After almost 30 years of experience as a Guardian ad Litem and litigating in custody cases, I have gained an in depth and unique perspective. I understand what the Guardian ad Litem and/or the judge expect in custody cases.
My years of experience have also primed me to understand the anger, fear, intimidation and other intense emotions that clients experience when going through an ugly custody battle. Some people are immobilized or get overly-defensive, and many act out in unproductive and damaging ways. I have compassion and empathy for people going through hard times in custody disputes.
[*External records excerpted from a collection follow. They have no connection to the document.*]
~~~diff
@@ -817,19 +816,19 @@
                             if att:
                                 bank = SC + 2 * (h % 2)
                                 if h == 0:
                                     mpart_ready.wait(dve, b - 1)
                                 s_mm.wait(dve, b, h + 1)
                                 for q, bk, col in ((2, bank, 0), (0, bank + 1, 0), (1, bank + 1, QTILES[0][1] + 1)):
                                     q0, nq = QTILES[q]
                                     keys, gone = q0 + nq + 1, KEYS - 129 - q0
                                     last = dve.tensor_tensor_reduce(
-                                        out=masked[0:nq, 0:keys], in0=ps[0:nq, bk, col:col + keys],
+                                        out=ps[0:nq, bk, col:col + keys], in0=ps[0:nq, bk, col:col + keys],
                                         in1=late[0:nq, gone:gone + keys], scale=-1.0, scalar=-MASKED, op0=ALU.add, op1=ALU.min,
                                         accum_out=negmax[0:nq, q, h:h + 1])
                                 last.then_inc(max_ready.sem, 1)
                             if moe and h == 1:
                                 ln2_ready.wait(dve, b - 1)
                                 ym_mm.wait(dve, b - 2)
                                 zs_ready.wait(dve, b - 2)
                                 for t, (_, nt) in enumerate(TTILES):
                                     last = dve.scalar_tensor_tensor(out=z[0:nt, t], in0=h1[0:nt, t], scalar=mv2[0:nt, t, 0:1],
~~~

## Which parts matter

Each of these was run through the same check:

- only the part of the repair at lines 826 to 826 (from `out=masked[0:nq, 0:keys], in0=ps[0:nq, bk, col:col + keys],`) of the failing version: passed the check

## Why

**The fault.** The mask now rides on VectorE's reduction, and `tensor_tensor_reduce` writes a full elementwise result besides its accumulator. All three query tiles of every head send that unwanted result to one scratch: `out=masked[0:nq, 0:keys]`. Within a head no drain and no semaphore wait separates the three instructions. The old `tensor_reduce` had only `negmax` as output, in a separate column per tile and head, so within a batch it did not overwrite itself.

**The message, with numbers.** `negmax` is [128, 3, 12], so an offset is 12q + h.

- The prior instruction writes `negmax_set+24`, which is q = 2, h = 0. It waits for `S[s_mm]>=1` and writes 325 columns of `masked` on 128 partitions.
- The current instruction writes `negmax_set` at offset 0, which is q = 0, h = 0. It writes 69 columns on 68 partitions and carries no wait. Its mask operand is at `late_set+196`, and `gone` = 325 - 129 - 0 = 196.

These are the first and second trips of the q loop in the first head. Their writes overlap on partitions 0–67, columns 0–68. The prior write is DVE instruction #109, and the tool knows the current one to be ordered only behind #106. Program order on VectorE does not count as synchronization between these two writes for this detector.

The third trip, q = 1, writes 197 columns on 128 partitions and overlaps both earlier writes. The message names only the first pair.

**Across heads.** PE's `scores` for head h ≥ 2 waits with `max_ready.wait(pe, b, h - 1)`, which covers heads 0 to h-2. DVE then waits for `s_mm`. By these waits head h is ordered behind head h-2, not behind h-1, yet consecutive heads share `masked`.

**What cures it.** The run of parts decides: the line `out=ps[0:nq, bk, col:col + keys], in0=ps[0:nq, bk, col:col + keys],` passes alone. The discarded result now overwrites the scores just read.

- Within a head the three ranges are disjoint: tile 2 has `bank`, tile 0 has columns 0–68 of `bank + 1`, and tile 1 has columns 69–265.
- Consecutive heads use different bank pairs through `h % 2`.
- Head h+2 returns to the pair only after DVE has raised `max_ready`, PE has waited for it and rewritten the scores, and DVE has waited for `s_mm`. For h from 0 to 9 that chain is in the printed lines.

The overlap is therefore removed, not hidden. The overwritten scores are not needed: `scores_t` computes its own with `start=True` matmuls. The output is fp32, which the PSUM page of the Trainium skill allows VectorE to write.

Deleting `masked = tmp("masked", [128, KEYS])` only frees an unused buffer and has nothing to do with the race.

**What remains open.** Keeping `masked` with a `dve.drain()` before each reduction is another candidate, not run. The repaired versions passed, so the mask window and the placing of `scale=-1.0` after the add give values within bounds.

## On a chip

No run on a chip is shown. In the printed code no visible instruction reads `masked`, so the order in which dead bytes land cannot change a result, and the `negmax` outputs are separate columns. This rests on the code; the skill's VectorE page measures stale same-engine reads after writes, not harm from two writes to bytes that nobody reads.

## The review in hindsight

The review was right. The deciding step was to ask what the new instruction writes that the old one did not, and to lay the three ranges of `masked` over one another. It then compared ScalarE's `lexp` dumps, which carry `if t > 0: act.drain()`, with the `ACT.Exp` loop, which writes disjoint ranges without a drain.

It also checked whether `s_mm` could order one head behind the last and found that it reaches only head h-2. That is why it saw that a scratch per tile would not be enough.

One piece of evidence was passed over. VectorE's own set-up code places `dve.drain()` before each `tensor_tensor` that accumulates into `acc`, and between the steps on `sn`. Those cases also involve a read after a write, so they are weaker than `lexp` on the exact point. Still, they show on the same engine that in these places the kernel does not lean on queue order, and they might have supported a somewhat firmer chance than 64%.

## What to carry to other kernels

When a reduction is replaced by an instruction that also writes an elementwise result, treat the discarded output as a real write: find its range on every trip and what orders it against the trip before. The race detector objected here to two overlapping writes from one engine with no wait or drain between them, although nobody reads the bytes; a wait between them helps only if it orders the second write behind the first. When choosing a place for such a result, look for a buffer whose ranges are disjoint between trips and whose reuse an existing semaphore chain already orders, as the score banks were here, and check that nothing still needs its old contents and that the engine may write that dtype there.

I, however, do not believe in beating around the bush, or telling them only what they want to hear. Instead, I offer objective, straightforward and clear feedback to clients as to how their behaviors, attitudes and actions affect their case, and I support them in what they need to do to strengthen and build their custody cases.
I believe that it is possible for children involved in custody battles, and their parents, to have happy endings.